Лабра сияет: как же, теперь он все понял. Это, наверно, Конвент приказал, а раз уж Конвент хочет, то нечего здесь рассуждать Что касается наградных, это, конечно, приятно. Вот только если бы серебром!.. Да куда тут — опять ассигнации. Надо бы купить жене шляпу…

Лабра быстро составляет рапорт о попытке подкупа. Начальник тоже пишет, он пишет донесение Тальену: «Преступник пытался соблазнить агента полиции, но»… Ему хочется блеснуть красноречием. От усердия он высовывает наружу кончик языка. «Но агент проявил гражданское мужество, достойное героев Фермопил…»

За стеной — детский плач. Что это? Ах да, маленький газетчик! Луи Лабра, герой Фермопил, видит, что без начальника и здесь не обойтись:

— Этот юный гражданин задержан мной возле театра Республики. Он кричал: «Революция кончилась!» Мне кажется, что эти слова противозаконны. Ведь так рассуждают шуаны или аристократы. Но, конечно, если Конвент…

Начальник машет рукой — замолчи, мол… На самом деле он озадачен ничуть не менее глупого Лабра. Он пробует засунуть в ноздрю добрую понюшку, но в голове не проясняется. «Революция окончилась»? А как же революционный трибунал? А революционный календарь? А революционные праздники? Да, но вот революционеров сажают в тюрьму. Их ссылают в Кайену. Им отрезают головы. Кто их сажает? Тоже революционеры, тоже монтаньяры. Может быть, они действительно хотят закончить революцию? Разве их поймешь?.. Гражданин Тальен не очень-то любит, когда при нем вспоминают прошлое: Бордо, гильотину под окнами, красный колпачок. Может быть, революция действительно кончилась? Впрочем, это не его дело. Полиция должна исполнять приказы, а не заниматься философическими вопросами. Полиция не академия!

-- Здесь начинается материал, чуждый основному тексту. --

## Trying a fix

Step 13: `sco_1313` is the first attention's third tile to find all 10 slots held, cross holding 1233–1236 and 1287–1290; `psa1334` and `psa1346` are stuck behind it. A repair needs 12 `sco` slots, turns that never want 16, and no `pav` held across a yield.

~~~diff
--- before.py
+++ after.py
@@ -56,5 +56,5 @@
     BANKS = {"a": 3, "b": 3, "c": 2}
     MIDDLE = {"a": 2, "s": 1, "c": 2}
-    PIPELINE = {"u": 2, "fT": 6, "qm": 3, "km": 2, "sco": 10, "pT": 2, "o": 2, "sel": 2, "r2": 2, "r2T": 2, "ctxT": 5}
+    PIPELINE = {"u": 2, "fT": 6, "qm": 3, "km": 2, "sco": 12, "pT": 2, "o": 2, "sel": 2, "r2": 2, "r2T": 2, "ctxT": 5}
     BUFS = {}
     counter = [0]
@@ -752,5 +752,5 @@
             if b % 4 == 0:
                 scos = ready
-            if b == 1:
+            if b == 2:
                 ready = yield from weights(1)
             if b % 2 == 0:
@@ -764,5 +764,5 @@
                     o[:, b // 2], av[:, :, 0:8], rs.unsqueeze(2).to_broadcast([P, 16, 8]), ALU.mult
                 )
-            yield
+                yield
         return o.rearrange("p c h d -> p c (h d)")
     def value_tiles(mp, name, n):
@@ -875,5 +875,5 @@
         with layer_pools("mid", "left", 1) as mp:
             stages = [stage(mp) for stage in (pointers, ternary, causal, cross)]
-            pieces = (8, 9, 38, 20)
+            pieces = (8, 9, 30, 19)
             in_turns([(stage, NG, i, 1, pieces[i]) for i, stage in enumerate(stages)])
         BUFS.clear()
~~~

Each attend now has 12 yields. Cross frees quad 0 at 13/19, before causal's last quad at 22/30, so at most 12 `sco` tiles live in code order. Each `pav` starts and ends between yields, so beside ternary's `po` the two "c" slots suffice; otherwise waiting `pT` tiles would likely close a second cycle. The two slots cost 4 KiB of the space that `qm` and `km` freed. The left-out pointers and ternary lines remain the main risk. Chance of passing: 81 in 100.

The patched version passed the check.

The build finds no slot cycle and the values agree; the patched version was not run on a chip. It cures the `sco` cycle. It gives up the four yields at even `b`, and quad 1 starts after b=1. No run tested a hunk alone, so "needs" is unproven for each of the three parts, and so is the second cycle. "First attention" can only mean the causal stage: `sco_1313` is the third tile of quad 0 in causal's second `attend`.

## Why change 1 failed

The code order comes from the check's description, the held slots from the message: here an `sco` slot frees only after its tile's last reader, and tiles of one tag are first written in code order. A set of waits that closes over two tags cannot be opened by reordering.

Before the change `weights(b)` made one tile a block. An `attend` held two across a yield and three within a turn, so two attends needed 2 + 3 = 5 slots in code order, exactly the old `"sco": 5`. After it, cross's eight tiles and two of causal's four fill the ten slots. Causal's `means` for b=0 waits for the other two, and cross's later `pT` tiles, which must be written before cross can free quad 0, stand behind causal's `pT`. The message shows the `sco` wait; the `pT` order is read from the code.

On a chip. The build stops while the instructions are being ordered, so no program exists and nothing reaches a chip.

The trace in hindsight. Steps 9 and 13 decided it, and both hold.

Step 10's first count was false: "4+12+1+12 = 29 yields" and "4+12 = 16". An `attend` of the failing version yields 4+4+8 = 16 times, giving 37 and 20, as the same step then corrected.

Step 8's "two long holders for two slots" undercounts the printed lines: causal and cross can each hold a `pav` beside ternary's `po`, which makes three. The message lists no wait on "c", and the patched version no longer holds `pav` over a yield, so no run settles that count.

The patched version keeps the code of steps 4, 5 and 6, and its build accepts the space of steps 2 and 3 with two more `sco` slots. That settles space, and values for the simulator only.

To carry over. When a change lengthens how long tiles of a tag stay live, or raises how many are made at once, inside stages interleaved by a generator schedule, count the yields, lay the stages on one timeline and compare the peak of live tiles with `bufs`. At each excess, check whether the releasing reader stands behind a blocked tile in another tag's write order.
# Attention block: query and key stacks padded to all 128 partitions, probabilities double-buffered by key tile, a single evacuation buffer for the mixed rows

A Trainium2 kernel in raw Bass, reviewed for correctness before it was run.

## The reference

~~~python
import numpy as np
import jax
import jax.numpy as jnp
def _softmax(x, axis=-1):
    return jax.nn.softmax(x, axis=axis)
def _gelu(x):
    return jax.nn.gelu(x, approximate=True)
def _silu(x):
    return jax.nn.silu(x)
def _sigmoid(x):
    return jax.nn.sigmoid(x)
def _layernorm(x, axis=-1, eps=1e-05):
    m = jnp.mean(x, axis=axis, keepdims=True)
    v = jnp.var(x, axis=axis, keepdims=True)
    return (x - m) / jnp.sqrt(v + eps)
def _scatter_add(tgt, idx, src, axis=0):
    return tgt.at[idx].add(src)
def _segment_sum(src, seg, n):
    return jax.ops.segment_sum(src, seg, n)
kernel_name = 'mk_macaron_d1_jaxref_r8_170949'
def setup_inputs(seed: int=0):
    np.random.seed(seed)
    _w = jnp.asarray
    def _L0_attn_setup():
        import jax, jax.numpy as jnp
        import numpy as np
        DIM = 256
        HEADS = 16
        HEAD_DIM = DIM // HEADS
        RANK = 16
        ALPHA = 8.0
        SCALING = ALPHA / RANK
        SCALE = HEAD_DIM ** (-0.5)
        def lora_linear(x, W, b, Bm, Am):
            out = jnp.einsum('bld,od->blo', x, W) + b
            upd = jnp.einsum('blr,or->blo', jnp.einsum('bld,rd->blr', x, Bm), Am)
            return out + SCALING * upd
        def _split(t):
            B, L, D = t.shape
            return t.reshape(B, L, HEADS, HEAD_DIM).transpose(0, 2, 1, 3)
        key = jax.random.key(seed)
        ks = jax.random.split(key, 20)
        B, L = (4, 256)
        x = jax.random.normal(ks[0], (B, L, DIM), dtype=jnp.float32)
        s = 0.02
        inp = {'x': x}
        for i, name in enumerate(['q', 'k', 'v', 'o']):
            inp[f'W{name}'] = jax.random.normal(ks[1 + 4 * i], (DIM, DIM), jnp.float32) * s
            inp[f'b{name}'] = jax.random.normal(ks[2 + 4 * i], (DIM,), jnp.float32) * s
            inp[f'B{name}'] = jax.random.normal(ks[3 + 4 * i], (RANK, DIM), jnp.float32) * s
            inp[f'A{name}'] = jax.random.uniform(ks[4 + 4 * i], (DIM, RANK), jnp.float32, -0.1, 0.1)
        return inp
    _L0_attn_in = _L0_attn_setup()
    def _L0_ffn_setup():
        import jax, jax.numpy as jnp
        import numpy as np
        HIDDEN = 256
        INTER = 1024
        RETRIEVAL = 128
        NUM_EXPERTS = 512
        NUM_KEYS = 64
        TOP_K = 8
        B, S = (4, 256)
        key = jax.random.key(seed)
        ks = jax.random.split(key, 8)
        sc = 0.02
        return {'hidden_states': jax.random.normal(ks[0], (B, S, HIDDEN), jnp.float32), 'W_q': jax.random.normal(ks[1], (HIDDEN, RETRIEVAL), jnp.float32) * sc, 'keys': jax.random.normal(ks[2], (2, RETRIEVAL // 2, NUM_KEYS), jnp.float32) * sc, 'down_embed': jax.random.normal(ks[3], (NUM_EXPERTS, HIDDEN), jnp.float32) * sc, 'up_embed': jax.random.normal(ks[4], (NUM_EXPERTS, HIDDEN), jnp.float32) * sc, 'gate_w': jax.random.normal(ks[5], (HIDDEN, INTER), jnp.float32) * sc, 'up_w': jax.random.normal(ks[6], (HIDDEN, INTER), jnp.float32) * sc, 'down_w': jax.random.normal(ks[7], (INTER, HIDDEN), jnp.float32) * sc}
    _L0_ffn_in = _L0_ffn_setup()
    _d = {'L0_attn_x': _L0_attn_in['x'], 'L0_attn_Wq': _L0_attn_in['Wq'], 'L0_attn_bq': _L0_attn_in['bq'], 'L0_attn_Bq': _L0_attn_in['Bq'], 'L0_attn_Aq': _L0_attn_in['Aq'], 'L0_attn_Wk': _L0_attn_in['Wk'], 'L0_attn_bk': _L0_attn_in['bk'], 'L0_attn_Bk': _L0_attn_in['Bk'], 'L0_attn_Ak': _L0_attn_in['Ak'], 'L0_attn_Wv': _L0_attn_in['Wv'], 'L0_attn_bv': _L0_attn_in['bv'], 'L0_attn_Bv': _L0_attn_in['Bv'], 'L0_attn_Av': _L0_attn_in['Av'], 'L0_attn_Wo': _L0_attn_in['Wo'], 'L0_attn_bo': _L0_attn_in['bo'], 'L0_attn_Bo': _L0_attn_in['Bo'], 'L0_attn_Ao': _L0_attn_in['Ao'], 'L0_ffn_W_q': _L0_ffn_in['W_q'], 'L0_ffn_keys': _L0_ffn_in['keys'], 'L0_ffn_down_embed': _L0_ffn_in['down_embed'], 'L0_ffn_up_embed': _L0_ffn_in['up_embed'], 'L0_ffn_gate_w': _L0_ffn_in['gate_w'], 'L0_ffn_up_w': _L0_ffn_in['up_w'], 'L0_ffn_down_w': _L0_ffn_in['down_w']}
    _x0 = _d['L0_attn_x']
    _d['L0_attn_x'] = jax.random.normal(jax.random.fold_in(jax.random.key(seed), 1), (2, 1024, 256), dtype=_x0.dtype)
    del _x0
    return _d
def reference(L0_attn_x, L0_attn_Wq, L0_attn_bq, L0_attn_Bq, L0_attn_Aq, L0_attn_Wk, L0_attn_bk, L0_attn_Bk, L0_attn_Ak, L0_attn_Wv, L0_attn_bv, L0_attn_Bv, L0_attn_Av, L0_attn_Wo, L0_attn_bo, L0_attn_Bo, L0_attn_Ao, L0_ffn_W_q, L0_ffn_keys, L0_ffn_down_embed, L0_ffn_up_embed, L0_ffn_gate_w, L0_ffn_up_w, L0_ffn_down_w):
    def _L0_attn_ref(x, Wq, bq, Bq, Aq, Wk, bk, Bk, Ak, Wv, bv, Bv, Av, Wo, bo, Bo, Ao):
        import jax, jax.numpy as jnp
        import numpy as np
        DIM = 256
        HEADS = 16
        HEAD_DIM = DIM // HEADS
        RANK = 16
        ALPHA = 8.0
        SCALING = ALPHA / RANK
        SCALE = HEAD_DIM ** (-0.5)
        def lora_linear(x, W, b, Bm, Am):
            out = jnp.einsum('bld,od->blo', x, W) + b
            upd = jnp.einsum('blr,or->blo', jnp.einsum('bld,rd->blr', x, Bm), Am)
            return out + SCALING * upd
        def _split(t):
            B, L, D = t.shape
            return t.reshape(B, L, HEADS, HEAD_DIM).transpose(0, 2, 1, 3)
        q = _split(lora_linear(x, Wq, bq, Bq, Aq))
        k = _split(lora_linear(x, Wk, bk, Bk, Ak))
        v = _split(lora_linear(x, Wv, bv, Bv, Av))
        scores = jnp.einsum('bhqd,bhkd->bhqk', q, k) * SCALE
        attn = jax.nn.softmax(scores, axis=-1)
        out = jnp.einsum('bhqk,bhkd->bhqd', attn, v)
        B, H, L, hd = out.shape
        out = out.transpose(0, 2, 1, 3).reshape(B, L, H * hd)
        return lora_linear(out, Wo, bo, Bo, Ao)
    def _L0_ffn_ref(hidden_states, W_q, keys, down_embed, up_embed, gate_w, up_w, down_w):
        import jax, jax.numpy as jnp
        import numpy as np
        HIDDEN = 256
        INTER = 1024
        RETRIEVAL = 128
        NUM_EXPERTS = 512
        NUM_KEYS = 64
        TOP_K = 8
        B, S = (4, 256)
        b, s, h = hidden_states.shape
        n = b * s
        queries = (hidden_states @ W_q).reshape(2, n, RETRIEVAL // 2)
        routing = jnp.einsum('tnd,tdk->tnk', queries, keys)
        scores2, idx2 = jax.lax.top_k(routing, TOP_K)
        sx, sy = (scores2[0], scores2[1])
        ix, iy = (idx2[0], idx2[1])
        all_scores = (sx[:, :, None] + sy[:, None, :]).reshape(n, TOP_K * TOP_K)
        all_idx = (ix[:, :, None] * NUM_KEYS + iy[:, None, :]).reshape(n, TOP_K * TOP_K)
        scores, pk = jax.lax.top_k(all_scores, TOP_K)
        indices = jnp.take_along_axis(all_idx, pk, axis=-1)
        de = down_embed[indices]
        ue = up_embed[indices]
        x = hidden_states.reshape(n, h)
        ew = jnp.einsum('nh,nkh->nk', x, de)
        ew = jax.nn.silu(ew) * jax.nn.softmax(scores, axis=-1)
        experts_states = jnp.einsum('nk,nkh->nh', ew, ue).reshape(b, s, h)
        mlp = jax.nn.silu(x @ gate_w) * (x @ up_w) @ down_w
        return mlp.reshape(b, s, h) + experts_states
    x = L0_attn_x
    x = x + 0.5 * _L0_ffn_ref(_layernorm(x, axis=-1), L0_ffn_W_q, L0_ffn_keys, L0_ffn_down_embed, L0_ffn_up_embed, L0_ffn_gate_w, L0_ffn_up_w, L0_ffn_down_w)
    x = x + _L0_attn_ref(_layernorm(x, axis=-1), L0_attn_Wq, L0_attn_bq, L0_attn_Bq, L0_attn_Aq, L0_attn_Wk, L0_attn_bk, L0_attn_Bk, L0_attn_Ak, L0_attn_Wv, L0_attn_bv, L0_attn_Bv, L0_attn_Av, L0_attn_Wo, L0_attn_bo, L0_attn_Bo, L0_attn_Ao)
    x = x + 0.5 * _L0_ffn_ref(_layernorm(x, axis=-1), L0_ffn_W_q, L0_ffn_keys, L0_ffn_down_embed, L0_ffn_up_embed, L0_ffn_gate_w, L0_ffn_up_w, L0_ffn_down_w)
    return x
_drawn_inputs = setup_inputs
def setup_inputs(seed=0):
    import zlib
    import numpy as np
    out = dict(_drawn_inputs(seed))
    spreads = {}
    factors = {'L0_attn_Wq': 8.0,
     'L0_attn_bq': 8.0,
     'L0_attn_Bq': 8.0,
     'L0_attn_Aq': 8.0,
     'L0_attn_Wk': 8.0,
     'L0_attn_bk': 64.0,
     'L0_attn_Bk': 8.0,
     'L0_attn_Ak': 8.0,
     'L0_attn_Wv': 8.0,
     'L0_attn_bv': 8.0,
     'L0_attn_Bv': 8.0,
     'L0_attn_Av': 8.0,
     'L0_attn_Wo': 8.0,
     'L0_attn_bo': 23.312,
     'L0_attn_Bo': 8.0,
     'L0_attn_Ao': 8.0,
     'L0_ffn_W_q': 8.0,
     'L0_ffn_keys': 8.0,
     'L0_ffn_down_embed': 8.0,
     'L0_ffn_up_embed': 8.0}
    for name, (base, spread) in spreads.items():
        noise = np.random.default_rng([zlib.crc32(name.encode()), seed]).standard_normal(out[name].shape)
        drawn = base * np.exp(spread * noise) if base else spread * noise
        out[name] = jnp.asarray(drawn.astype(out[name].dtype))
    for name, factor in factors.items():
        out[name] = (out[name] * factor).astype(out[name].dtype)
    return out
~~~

Начальник допрашивает мальчика:

— Сколько тебе лет?

— Кажется, десять. Или девять. В успение будет десять. Или одиннадцать.

— Теперь нет никакого «успения». Теперь, дурачок, другие праздники. Например, девятое термидора — падение тирана Робеспьера. Или двадцать третье термидора — падение тирана Капета. Ты кто же — роялист, якобинец или, может быть, орлеанист? Ну, отвечай!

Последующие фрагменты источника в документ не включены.